Baseline Performance Input

Common Questions

Do I have to do this?
No, you don't, but it would really help us if you did!

Why are we doing this? 
Two reasons: 

  1. We want establish standard, measurable performance metrics to show in a quantifiable way the improvements a Roster can achieve through the program, and 
  2. We want to be able to publish the results in aggregate publicly as one dimension of hard proof that the program produces results.

So you're going to publish my stats publicly?
No, your name and/or Roster No. will not be associated with any stats we publish publicly.

What if I forget?
Your Course Advisor will remind you, as will we.
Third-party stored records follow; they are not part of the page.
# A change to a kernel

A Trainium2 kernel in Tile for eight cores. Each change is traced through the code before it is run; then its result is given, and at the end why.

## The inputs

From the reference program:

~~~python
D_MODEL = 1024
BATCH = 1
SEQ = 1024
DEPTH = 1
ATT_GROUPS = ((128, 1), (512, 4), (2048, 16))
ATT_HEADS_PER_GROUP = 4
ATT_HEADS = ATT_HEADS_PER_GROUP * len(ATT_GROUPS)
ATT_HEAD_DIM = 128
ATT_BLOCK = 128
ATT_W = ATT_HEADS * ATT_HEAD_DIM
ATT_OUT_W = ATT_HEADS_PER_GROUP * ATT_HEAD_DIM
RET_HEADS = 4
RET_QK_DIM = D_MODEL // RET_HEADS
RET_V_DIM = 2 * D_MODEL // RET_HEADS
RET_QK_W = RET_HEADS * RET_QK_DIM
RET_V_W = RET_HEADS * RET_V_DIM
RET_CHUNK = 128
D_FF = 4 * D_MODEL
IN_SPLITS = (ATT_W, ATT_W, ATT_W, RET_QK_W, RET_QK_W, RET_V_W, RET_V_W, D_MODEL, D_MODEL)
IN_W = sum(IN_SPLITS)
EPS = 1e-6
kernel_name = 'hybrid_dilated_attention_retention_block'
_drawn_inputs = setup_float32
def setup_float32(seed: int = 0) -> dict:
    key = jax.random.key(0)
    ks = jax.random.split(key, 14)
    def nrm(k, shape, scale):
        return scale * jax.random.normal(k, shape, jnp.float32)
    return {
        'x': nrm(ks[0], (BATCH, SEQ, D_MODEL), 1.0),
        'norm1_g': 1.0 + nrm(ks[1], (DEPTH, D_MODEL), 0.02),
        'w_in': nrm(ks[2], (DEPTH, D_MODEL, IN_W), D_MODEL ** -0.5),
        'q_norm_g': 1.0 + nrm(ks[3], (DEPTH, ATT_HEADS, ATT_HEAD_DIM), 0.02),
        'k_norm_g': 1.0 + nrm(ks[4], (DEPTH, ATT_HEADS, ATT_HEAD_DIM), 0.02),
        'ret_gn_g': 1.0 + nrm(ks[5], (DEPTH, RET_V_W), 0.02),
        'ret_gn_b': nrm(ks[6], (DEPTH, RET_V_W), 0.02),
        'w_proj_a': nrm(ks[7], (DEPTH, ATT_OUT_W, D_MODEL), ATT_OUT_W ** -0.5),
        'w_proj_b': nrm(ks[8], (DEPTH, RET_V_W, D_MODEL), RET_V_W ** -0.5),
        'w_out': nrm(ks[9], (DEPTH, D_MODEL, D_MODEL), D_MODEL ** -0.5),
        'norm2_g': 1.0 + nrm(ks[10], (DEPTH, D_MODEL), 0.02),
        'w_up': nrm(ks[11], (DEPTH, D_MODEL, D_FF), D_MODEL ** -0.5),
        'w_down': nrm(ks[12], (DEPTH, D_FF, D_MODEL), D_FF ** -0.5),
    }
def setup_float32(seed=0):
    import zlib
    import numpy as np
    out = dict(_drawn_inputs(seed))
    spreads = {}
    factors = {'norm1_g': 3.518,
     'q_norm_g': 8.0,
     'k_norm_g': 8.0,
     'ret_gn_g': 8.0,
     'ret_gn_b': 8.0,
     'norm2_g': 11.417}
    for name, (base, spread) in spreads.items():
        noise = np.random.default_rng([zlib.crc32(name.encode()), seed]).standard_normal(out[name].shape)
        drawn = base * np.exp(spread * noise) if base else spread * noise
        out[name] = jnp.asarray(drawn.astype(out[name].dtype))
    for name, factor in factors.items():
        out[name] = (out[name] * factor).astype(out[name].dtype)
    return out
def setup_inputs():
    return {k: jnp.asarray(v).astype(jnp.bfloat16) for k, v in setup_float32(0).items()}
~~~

What if I choose not to do it? 
That's ok, this is not required, and we're using it to test and see if it makes sense to do, helps us achieve our goals, and is worth it for you to do. We hope you will participate.
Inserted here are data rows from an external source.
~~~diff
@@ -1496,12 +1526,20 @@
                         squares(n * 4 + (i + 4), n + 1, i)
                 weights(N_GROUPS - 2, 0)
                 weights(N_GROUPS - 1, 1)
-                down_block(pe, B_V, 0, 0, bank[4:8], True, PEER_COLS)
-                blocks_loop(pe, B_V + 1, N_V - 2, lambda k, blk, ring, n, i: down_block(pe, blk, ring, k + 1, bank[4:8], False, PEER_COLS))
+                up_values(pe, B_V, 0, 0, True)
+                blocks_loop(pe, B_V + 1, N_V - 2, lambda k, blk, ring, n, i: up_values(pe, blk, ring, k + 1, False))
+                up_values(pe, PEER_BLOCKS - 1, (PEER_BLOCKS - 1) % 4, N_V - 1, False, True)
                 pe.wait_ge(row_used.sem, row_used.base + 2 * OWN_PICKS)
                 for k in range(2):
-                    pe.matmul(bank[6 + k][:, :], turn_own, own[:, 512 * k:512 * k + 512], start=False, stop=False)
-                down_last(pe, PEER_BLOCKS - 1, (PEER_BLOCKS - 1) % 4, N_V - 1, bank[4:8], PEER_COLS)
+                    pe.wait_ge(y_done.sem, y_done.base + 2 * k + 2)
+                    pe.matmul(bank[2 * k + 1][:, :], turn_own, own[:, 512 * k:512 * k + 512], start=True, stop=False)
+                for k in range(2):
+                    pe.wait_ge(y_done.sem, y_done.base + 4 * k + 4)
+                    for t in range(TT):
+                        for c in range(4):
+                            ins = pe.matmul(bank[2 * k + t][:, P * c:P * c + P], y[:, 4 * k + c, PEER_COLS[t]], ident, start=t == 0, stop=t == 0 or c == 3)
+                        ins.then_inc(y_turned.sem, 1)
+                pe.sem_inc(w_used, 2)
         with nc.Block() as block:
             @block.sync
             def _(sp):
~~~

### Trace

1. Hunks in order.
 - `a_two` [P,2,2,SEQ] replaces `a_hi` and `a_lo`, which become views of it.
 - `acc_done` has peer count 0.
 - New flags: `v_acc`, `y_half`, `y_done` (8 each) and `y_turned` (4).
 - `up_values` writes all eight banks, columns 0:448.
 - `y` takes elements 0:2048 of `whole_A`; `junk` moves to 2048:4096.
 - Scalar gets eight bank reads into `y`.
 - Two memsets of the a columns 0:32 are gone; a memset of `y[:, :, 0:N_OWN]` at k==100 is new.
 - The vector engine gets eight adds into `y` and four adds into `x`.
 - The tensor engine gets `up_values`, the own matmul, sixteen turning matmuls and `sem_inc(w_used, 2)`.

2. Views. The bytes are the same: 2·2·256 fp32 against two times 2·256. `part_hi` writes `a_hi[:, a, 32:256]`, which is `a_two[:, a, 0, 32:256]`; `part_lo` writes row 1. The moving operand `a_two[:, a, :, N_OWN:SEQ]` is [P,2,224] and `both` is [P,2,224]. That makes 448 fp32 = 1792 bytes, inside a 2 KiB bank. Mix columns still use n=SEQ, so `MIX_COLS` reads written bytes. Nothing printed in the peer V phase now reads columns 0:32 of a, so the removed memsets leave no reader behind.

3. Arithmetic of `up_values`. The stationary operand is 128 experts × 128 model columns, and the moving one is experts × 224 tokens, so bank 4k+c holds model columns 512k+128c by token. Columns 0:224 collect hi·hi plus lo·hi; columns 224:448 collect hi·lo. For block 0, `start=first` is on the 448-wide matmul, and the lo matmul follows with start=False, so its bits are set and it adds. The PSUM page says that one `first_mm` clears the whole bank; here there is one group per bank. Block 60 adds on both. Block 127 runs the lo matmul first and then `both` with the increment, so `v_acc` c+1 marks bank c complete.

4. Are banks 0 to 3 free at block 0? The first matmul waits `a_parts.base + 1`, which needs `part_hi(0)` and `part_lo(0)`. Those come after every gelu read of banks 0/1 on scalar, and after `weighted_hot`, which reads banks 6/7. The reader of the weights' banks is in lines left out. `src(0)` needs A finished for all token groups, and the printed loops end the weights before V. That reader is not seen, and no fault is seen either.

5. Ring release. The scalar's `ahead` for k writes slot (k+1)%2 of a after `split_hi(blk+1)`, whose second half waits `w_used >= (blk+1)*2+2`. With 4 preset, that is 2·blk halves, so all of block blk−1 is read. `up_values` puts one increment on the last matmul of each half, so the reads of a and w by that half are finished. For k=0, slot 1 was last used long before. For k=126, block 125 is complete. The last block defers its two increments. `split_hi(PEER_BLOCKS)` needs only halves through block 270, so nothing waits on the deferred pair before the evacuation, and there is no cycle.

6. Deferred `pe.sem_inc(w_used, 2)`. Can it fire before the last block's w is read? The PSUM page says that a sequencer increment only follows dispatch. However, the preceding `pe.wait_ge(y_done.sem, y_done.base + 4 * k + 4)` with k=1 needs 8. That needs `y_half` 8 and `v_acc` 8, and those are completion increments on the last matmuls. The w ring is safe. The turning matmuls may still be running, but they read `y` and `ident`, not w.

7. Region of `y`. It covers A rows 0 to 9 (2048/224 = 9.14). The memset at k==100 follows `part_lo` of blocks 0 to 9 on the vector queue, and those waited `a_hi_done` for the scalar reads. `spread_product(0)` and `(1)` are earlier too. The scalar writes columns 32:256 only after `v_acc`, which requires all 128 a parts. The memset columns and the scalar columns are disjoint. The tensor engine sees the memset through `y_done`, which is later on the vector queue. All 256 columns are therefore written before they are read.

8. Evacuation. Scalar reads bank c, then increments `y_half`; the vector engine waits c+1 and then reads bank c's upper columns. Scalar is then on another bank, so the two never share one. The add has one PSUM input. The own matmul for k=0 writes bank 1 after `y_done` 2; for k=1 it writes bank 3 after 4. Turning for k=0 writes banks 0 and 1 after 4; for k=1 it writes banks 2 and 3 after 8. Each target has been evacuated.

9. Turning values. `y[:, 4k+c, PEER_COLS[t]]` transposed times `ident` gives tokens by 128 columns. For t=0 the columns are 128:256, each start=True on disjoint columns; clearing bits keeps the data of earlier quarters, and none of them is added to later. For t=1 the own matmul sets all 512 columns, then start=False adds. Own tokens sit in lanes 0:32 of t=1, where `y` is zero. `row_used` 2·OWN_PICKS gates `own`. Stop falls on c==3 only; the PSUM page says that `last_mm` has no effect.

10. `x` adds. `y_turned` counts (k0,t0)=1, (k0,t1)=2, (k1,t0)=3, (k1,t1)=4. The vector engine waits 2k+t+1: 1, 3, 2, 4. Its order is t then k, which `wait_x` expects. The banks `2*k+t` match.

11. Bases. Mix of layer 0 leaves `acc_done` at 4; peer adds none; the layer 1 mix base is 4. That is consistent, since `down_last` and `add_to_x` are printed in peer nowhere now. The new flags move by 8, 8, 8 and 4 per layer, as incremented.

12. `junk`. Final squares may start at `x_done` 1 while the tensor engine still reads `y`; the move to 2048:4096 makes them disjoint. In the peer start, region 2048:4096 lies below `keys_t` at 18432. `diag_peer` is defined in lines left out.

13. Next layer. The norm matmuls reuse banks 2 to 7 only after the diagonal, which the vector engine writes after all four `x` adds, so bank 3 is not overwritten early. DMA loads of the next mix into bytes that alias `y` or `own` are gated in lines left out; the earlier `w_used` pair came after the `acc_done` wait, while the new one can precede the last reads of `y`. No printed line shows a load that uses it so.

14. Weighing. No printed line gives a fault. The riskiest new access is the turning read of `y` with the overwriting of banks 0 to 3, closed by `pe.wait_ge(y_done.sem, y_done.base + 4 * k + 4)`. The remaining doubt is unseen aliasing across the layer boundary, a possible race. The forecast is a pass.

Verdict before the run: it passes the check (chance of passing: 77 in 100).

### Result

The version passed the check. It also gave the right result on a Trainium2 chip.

Can this count as one of my workouts? 
No.

Can this count as one of my Challenges?
Yes, but only if you treat the push-ups, sit-ups, and the 2 mile run as if you were taking the APFT:

  • Forward: It can count as a baseline or improvement for the APFT Achievement Challenge; if you pass with a score of at least 60 in each dimension it can satisfy the AFPT Challenge
  • Endure/Advanced: if you score 250 or higher it can satisfy the AFPT Challenge for Endure and the APFT Requirement for Advanced.

Do the miles count? 
The ruck miles count toward your total mileage requirements. The run miles do not count towards the requirement total.

How will you measure performance improvement? 
Right now we plan to just measure by percentage increases in number of push-ups and sit-ups, and percentage reduction in run and ruck times. We may record most, least, average, and median improvements in each metric across the Class as a whole.

What do I do if I have a problem? 
Let your Course Advisor know what the problem is; they will communicate it back to us. If you have a problem with the log system try to grab a screenshot of any errors or anything that looks off.